Her fans sometimes tell her they'd like to be more like her. So, in 2013, she started selling a line of wigs, Wendy Williams Hair World, for $49 to $999. After that came Adorn by Wendy Williams, a line of $60 baubles available on QVC. In January, she announced an apparel line she'll design for the Home Shopping Network. The clothes are based on what she wears on-air-mostly tight blouses and tight skirts-and she plans to promote them using her show. "I'll be wearing them in the streets, too," she says, "because it's a working woman's line." Prices run less than $100 per item, and everything will be available in extra-small and plus sizes.

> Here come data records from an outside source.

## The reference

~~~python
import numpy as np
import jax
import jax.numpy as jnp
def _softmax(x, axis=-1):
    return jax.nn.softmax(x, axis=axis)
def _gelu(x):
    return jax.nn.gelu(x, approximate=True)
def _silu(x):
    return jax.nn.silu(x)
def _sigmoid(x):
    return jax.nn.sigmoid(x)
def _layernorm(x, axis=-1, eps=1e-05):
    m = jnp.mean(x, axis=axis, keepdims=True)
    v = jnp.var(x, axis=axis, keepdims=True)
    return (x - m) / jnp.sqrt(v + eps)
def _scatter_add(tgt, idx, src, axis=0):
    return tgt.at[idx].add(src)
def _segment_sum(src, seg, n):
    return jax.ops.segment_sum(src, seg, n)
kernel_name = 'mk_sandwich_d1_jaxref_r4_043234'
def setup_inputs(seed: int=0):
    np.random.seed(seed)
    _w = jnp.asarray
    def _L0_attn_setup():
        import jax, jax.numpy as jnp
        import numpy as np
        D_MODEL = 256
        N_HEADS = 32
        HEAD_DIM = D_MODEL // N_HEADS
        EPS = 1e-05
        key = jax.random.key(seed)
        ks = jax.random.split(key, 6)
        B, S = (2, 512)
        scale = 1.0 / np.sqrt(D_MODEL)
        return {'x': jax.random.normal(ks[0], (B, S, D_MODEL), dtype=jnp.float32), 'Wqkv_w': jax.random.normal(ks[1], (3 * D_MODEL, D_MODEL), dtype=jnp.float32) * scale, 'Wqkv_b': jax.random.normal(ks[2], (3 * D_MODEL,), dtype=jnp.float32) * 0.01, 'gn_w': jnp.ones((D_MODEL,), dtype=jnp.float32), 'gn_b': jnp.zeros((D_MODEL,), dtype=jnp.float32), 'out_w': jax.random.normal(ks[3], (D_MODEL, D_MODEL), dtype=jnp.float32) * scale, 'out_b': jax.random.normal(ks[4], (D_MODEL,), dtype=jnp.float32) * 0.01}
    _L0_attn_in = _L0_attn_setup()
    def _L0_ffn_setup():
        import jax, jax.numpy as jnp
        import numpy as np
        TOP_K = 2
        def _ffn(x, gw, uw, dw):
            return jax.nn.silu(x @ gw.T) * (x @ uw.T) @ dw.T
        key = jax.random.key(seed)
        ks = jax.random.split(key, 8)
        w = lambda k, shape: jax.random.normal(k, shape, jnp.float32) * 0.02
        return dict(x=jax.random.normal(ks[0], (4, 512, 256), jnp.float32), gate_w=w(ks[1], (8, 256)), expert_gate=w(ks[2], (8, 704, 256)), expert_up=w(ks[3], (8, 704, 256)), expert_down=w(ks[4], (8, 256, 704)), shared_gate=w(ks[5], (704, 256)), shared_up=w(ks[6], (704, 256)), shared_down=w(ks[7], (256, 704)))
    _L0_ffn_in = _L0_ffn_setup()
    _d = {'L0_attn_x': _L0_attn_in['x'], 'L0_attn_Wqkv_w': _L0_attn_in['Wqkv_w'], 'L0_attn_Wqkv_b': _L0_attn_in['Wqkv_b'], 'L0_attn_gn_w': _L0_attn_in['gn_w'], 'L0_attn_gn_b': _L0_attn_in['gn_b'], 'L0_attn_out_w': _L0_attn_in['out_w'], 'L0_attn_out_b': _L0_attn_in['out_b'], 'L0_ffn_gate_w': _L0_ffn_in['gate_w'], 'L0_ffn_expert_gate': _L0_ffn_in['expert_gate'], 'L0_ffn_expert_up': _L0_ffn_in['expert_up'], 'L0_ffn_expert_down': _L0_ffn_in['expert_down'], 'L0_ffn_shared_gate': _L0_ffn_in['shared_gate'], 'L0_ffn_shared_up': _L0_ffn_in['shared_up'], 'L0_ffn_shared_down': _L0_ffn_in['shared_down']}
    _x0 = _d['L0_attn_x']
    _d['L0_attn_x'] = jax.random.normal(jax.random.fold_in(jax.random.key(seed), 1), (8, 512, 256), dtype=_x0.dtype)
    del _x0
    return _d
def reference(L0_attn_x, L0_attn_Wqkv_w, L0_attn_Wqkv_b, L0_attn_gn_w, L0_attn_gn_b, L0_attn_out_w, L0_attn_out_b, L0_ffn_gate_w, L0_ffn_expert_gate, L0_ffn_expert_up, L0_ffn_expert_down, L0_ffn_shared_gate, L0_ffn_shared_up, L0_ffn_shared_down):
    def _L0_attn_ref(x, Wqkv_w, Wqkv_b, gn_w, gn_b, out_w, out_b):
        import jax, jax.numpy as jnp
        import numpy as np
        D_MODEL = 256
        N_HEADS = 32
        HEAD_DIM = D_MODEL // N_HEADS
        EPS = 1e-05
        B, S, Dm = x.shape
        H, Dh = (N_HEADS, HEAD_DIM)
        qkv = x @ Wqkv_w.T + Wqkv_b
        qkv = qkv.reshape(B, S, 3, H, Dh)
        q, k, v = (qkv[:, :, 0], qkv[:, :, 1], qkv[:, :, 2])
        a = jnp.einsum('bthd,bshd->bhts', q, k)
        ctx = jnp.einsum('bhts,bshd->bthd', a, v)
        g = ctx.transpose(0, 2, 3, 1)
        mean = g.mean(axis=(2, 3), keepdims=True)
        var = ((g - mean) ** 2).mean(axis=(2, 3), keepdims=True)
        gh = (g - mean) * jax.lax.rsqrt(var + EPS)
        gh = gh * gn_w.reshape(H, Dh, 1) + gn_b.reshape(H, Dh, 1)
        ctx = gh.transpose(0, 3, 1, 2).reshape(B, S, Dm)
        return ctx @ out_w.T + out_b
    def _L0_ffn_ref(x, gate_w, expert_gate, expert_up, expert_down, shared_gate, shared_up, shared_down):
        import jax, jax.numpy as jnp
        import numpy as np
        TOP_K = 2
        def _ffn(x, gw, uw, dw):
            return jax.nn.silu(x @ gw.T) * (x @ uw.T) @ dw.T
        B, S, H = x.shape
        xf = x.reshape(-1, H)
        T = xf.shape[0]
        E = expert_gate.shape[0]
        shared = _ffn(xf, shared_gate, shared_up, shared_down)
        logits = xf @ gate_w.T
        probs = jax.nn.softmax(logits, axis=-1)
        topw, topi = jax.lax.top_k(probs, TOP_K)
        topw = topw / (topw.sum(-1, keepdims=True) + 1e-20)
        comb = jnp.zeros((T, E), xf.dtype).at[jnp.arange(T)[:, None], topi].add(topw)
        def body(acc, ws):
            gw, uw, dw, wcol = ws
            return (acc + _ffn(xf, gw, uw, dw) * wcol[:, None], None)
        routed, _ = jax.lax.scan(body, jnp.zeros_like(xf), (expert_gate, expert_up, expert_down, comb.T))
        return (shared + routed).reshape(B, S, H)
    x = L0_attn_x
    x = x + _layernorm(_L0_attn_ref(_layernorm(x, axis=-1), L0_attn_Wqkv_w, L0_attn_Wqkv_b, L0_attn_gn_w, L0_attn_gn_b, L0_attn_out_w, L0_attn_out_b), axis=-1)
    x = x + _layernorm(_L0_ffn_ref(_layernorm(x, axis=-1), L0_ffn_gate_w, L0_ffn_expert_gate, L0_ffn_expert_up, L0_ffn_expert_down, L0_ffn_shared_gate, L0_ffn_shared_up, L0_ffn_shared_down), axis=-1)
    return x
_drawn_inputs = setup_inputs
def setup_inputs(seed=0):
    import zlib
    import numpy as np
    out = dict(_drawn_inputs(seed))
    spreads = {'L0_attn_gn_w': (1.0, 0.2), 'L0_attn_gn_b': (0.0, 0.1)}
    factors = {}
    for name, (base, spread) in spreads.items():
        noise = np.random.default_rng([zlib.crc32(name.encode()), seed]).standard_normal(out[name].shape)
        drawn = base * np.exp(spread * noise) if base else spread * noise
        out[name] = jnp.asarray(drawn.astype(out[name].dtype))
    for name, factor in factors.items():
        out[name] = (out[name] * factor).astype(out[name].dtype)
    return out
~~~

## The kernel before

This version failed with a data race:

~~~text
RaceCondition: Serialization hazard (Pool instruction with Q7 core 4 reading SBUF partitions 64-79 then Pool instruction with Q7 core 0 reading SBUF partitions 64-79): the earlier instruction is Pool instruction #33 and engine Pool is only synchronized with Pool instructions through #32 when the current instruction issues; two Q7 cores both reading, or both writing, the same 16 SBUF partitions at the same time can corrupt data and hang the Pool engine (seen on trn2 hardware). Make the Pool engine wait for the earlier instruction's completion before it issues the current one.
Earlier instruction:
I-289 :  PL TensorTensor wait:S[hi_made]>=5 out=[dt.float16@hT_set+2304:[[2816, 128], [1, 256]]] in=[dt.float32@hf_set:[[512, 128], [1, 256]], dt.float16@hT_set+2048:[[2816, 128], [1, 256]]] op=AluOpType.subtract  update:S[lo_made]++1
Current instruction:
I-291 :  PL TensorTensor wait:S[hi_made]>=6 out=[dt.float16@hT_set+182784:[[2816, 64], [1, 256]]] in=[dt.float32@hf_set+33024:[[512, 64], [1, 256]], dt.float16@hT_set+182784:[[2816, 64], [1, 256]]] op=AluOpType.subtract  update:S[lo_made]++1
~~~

Last year, when Williams turned 50, she decided she wanted to mount a standup show in Las Vegas. The performance sold out the first night at the Sands Showroom at the Venetian, then two more nights, and now she's planning a national tour. She's played herself on "30 Rock" and had bit parts in "Think Like a Man" and other movies. When she's not hosting or acting, she produces made-for-TV biopics for Lifetime. She's also written seven books; her first romance novel, "Hold Me in Contempt," came out last year.

None of this is meant to be an exit strategy from the show. Williams's contract goes through 2017. Late in January she celebrated her 1,000th episode, but she still mentions her six- week audition often on-air. Before a recent episode, she learned that Rosie Perez, one of the new hosts on ABC's "The View," might lose her contract after her own brief trial. That day during Hot Topics, she had a rare confrontation with her audience. "I feel as though you all are not giving us a chance anymore to prove ourselves," she began. "Sometimes people need a moment to find a voice and get into their groove." She gestured toward her massive wig. "Case in point."

She paused, then lifted her head and flashed a gigantic grin. "Let's move on and talk about Mariah Carey!"